Performing releases and deployments should be without fear. It's all about confidence that our changes don't break the product. While we already perform tests for isolated components, like unit or integration tests in the individual widgets, we don't know if all parts of the product are working together flawlessly. This can be tested as part of end-to-end tests.

During an end-to-end test, all components of the product are configured to work together and are tested together. Here, the individual features or acceptance criterias of the product are tested. This means that a user is interacting with the UI to perform operations which are stored in a backend. To verify the result, the data in the UI is evaluated. The opposite would be to test just the backend by interacting via interfaces, but that can miss the case where the interface between UI and backend isn't working correctly. For example, the UI and backend might have different expectations

For our widget that means we have to identify the involved components:

The widget itself,
the container that hosts the widget source code (Nginx),
the client that hosts the widget (in our case Element),
the server that implements the Matrix protocol (like Synapse),
optional bots that implement server-side behavior,
the deployment (like Kubernetes manifests),
and other components (like the integration manager used to install the widgets, a second instance of our widget used by another user, or a different widget that is editing shared event types).

Traditionally such tests are performed manually. A test plan, describing step by step instructions, is executed manually by testers. For testers this is a boring and repetitive task. For the product these kinds of tests are time-consuming and expensive. Therefore, such tests are often only executed at the end of the project before the delivery of the artifacts.

This traditional method doesn't match modern processes like SCRUM, where artifacts are delivered regularly. The idea of SCRUM is that the artifacts are always ready for delivery. Delivering regularly at the end of the sprint means that the testing has to shift left in the development cycle, so that end-to-end tests are executed in every sprint, or even better, with every change. That way problems can be detected easily and early. But for a lot of manual tests this can be time-consuming and costly. This is where automated end-to-end tests come into play. With automated tests the labor-intensive end-to-end testing can be performed faster and more often. By running the automated end-to-end test with every change, we can be confident that we can ship our software without fear.

Decision

To get more confidence that our products are ready to ship, we introduce automated end-to-end tests:

Our end-to-end tests are executed with every build in the CI pipeline, including pipeline runs in PRs – to make sure that we perform the test regularly.
Our end-to-end tests are a gatekeeper that make sure that we don't merge any changes the break our product - to make sure that we detect problems early and are always ready to ship a new release.

To make sure that our software really works end-to-end, we focus on black box testing:

We interact with the product via the visible UI elements and not via programmable APIs.
We validate the expectations of our tests via visible UI elements and not via programmable APIs.
We only choose to use programmable APIs in exceptional cases.
When we test scenarios where multiple users take part in, we run multiple browser sessions.

As we want to develop independent components (so to say Microservices), we test each product in isolation:

Each product contains an independent test suite.
In case we have to test interactions between multiple widgets, the tests have to be included in one the of the test suites.
We run our tests against fresh, independent, and isolated environments.
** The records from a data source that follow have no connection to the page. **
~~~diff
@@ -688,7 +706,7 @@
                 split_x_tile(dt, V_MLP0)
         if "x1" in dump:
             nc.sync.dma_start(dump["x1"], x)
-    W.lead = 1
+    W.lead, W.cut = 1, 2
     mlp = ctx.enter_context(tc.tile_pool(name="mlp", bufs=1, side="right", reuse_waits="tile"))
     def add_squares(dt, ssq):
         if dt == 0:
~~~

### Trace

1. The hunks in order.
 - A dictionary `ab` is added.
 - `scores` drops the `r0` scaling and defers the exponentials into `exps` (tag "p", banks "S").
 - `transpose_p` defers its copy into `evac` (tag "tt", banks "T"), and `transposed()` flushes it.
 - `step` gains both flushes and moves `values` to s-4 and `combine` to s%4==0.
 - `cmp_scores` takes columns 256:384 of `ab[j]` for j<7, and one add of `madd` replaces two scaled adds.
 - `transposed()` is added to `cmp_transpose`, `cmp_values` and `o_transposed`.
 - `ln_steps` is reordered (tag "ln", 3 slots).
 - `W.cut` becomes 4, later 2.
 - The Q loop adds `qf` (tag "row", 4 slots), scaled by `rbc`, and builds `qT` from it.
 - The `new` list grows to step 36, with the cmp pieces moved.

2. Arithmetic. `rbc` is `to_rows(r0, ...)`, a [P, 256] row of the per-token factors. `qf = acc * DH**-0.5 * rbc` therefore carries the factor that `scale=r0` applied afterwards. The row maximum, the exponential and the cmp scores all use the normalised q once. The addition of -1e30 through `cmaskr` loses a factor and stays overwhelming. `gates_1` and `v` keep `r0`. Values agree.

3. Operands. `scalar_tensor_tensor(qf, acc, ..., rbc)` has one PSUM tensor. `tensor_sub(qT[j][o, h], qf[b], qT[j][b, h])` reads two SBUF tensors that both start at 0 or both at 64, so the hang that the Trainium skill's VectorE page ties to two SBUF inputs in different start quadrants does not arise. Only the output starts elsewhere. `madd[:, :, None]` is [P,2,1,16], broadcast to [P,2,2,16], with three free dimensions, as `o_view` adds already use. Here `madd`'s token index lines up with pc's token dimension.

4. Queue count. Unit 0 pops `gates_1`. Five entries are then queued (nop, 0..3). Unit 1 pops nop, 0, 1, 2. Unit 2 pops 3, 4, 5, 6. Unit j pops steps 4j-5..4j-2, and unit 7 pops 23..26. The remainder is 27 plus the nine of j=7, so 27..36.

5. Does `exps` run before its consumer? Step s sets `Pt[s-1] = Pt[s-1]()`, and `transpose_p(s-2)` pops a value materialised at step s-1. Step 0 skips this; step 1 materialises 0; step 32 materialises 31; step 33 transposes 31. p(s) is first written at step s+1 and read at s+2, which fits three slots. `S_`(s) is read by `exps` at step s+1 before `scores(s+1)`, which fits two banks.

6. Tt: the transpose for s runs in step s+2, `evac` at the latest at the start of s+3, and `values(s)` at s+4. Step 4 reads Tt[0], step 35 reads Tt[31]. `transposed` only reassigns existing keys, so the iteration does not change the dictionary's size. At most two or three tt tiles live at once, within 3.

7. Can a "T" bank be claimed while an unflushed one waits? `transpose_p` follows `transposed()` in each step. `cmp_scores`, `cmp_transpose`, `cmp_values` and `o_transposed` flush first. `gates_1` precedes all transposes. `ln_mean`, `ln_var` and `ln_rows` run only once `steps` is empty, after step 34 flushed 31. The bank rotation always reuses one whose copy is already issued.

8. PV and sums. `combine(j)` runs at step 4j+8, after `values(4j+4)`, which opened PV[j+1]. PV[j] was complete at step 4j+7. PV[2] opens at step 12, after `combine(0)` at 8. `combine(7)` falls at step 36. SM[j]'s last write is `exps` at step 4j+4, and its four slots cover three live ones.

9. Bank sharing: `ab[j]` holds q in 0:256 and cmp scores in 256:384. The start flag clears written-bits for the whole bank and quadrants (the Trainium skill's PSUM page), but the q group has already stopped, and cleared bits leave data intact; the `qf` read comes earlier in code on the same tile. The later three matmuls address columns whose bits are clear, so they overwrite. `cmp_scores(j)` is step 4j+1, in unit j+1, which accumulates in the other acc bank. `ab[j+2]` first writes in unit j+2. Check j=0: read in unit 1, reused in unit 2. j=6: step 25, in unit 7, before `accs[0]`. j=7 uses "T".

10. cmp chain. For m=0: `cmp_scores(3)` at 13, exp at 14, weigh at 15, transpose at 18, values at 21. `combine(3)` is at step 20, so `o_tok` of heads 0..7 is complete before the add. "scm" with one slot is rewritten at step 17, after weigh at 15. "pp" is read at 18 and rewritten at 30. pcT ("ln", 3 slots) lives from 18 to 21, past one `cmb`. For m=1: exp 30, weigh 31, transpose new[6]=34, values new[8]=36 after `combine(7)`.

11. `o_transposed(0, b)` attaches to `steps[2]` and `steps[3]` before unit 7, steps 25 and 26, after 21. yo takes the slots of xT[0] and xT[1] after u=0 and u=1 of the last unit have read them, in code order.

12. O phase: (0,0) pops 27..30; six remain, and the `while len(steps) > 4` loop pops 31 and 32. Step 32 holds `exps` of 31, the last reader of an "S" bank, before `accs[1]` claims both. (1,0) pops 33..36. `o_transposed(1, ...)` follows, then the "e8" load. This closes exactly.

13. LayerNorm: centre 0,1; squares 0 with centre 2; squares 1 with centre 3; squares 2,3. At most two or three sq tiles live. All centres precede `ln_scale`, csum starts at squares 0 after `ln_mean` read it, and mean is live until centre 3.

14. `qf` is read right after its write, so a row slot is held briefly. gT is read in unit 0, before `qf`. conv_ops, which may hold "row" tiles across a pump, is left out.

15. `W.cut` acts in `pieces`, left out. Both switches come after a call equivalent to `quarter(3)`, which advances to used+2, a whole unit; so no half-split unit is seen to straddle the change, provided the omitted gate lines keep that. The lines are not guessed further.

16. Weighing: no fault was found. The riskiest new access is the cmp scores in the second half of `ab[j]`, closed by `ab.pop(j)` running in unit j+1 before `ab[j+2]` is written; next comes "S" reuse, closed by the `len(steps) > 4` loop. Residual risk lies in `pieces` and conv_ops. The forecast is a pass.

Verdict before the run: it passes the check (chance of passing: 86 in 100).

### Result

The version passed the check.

We use Playwright to write and execute our end-to-end tests:

The tests are written in TypeScript.
The tests are split up into multiple spec files, along with the features of the product.
We run tests for all important Browsers (Google Chrome, Webkit, and Firefox).
We use a Page Object pattern to build up an abstraction level in our tests.
We set up and teardown the environment as part of the test run.

Alternatives

The following sections present the alternatives that we have in different categories and the reasons for not using them.

Whitebox testing

During Whitebox testing, we know how the internals of the test target work and can take shortcuts when interacting with it. This includes modifying internal state to get the test target into the state required for our test, or validating internal state to know whether the test target works as expected. This is what we do in unit and sometimes in integration tests. For end-to-end tests this could mean that we send events programmatically into the room to get it into a specific state before the test, or that we check that specific events were sent into the room.

During Blackbox testing we only interact with the external visible state of the test target, like APIs or UIs. This means that we use the UI to send events into the room and validate that the UI behaves as expected once they are received.

To be sure that the components really work as they should when a user interacts with them, we should make sure to keep the tests as close to the real user behavior as possible. This is only possible using black box tests.

There are cases where exceptions can be made:

Performing operations via the UI might be slow, performing them via an API can be faster. However, we should not start performance optimizations before they are necessary.
Some operations might not be related to our product, like creating user accounts, logging in into Element, or configuring Element. Such operations can be simplified by performing them via APIs.
Performing multi-user tests, for example another user is sending events and the behavior of the receiving widget is validated. Such tests can be performed via APIs, but risk to be prone to problems when the event format changes. Instead, we should perform the test with a second user in a second browser instance. We should not use a single browser instance and switch between users, as the behavior of receiving data at startup and receiving data on the fly might differ.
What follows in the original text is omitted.